(Saved entries)

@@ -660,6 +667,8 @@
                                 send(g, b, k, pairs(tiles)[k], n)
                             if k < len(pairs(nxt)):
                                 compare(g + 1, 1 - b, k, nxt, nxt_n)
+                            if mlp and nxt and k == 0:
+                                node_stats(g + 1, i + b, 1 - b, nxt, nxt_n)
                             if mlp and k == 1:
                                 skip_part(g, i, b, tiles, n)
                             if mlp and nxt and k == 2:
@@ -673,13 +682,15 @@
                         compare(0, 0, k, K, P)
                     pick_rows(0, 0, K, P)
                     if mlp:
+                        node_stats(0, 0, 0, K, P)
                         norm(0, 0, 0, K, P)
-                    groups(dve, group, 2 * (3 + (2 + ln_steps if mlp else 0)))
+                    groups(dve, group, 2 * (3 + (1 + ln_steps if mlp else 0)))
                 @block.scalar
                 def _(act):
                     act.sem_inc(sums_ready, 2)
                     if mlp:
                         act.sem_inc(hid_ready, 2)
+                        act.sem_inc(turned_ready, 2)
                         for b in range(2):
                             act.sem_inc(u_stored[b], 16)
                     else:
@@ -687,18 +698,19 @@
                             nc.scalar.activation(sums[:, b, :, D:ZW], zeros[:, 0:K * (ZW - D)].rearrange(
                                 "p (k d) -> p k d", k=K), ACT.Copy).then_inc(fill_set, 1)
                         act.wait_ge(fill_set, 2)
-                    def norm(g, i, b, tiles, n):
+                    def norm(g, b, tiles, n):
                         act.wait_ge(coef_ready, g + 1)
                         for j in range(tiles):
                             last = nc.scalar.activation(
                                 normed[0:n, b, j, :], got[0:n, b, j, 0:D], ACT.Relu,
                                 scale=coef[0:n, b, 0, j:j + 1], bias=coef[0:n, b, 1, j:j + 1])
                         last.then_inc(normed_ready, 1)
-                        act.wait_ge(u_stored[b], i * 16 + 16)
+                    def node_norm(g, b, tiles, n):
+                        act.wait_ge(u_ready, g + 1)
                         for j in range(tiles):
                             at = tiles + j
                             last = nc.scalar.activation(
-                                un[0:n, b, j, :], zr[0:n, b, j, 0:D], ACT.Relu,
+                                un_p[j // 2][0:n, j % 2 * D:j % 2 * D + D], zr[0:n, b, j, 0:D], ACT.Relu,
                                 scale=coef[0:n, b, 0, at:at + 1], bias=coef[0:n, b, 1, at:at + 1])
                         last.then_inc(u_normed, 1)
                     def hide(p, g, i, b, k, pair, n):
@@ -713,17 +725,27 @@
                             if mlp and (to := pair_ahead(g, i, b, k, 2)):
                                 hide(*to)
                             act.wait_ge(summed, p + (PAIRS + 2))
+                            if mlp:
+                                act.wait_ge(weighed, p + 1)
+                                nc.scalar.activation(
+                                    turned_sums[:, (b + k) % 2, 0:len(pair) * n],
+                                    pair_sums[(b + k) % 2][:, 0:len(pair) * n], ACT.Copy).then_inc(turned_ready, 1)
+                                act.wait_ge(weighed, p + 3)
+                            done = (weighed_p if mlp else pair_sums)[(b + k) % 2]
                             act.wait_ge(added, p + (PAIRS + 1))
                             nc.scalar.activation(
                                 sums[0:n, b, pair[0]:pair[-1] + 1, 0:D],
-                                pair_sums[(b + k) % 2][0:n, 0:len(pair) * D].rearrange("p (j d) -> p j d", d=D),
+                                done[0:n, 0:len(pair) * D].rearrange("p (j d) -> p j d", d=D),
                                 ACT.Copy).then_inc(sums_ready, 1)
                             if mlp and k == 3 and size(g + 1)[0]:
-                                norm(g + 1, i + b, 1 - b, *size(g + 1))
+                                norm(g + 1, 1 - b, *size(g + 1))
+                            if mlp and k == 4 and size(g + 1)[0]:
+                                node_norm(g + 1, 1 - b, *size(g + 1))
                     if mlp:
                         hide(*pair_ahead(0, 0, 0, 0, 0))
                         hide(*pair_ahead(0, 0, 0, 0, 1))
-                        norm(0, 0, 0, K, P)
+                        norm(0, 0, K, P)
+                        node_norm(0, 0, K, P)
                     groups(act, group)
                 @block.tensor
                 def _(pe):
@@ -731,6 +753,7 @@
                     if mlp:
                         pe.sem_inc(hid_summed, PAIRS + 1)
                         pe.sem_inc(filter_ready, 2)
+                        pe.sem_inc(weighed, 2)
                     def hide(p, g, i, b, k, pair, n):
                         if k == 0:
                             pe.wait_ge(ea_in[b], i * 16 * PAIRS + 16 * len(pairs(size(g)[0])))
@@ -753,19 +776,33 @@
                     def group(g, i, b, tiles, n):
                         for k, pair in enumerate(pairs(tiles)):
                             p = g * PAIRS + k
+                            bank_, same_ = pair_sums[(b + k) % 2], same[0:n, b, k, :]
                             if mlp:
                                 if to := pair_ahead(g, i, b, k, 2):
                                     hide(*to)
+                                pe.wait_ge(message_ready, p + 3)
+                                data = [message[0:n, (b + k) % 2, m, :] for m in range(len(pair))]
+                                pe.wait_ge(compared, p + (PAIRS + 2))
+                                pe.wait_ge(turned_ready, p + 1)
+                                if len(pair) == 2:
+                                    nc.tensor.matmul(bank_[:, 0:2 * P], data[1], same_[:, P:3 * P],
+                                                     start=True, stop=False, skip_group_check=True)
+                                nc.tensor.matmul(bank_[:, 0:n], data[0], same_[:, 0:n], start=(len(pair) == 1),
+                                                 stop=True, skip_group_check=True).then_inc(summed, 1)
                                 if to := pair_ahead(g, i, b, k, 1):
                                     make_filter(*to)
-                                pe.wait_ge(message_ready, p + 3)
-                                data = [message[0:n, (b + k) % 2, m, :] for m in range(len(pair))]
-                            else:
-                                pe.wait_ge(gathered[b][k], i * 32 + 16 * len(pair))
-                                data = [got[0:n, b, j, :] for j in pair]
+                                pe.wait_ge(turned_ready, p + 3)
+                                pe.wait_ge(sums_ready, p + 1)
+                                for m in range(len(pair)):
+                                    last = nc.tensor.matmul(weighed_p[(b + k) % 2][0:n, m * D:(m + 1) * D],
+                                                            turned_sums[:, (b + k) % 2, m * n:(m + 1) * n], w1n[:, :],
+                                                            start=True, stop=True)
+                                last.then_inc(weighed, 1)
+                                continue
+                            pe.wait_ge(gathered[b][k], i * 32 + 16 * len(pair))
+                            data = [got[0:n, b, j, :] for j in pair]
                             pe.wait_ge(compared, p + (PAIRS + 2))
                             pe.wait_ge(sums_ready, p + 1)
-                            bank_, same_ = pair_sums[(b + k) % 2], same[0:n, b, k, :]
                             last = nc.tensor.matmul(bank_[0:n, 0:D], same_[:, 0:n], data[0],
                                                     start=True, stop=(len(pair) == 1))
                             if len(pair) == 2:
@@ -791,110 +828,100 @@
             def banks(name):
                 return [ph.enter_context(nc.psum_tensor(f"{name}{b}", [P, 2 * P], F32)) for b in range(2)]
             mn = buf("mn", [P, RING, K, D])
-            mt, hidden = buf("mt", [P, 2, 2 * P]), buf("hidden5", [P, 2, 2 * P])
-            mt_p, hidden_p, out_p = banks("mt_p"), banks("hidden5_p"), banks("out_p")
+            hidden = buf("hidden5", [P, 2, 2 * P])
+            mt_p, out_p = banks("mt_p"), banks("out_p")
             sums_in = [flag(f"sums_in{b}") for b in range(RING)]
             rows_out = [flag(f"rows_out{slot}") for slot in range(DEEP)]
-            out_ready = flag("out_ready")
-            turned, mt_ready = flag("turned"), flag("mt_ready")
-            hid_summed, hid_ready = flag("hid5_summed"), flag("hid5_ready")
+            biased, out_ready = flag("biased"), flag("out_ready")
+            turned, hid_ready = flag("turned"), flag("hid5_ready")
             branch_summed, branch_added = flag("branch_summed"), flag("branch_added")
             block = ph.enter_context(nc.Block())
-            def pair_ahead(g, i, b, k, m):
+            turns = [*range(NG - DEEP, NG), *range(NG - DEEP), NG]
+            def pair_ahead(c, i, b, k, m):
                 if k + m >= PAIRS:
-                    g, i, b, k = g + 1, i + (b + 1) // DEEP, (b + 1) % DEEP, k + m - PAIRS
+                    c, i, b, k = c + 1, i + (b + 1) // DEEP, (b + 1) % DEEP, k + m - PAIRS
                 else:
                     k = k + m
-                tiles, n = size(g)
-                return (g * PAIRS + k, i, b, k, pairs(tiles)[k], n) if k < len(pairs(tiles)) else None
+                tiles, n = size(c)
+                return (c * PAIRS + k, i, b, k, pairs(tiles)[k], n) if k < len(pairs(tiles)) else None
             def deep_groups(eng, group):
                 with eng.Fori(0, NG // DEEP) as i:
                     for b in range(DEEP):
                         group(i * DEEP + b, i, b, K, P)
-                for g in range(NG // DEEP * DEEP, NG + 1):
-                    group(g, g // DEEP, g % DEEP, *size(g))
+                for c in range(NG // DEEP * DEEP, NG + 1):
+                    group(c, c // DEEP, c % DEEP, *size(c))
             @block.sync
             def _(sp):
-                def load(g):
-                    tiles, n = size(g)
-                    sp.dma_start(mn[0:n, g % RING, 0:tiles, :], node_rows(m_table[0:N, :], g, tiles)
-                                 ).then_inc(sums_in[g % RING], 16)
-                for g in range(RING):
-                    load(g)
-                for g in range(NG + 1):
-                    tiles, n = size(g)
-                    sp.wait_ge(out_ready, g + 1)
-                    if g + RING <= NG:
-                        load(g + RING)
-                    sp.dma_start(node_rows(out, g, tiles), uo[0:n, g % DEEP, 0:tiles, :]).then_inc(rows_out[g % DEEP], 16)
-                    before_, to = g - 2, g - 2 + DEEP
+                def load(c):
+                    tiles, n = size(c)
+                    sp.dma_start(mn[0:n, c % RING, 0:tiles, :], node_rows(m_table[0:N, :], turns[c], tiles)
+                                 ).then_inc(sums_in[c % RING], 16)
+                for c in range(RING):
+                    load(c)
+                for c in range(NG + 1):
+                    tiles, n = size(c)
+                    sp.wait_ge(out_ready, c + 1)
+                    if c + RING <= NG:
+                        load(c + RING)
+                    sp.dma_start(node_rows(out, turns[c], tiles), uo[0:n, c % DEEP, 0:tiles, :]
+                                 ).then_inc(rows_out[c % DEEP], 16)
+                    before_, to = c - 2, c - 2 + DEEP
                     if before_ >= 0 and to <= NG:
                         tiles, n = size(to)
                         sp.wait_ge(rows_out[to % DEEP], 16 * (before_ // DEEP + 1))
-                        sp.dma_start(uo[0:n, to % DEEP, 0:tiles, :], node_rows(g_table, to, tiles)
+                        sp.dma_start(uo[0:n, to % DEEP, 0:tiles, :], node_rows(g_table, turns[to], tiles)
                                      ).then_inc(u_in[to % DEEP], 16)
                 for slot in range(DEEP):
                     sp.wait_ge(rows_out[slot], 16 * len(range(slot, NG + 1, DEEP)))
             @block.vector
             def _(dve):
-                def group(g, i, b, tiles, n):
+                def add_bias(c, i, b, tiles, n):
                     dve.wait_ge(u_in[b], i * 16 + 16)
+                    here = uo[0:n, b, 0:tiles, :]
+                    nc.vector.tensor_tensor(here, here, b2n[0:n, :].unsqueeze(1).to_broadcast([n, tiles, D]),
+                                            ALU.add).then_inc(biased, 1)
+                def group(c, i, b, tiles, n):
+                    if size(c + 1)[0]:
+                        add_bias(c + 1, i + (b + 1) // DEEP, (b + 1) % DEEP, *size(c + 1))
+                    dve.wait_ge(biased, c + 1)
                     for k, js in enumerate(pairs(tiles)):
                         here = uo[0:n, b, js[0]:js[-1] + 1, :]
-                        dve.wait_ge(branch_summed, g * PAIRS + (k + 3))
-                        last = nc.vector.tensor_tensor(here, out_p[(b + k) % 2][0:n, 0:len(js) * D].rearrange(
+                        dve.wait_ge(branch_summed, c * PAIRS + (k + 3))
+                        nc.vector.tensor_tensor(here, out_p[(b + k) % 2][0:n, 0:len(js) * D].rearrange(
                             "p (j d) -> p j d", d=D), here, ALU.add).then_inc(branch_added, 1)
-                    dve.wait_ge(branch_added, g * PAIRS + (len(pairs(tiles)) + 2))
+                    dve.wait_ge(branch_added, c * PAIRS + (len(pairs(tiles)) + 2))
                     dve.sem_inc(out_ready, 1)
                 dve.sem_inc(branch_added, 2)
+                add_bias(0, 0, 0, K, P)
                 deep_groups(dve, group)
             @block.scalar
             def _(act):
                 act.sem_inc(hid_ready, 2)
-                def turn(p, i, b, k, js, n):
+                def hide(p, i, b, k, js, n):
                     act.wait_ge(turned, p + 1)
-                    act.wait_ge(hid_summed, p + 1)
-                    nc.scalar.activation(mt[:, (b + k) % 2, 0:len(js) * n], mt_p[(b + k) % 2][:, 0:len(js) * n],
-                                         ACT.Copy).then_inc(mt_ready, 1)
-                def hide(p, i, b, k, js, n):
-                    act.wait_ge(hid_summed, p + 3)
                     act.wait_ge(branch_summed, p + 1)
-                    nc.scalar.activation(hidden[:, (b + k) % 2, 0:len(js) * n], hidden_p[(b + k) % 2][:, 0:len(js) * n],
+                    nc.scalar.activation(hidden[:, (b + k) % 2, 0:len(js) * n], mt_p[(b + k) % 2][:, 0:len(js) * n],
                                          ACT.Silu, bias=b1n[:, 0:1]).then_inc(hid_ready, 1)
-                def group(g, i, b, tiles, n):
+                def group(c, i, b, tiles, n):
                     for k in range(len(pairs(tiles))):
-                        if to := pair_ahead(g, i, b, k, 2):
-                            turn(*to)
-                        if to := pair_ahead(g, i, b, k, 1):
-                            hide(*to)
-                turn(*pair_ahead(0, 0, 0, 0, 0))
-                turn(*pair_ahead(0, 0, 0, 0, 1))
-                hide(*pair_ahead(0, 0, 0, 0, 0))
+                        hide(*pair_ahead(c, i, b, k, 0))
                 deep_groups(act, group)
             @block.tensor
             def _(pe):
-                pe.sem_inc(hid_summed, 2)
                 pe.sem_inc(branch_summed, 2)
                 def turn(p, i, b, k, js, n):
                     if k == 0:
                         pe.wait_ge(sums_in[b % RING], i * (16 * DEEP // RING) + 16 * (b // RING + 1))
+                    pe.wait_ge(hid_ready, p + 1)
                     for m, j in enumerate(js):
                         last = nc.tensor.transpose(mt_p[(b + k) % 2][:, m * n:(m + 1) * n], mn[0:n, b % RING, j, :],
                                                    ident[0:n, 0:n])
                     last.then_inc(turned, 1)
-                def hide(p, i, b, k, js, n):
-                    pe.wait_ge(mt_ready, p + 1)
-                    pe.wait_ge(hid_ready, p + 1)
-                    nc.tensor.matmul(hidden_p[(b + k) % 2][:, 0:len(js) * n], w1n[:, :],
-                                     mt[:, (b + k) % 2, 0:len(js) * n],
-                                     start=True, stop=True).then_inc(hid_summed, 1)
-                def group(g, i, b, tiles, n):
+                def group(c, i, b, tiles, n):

Exercise:
Write out each line of the data that holds the string "block".

Exercise response:
                 @block.scalar
                 @block.tensor
             block = ph.enter_context(nc.Block())
             @block.sync
             @block.vector
             @block.scalar
             @block.tensor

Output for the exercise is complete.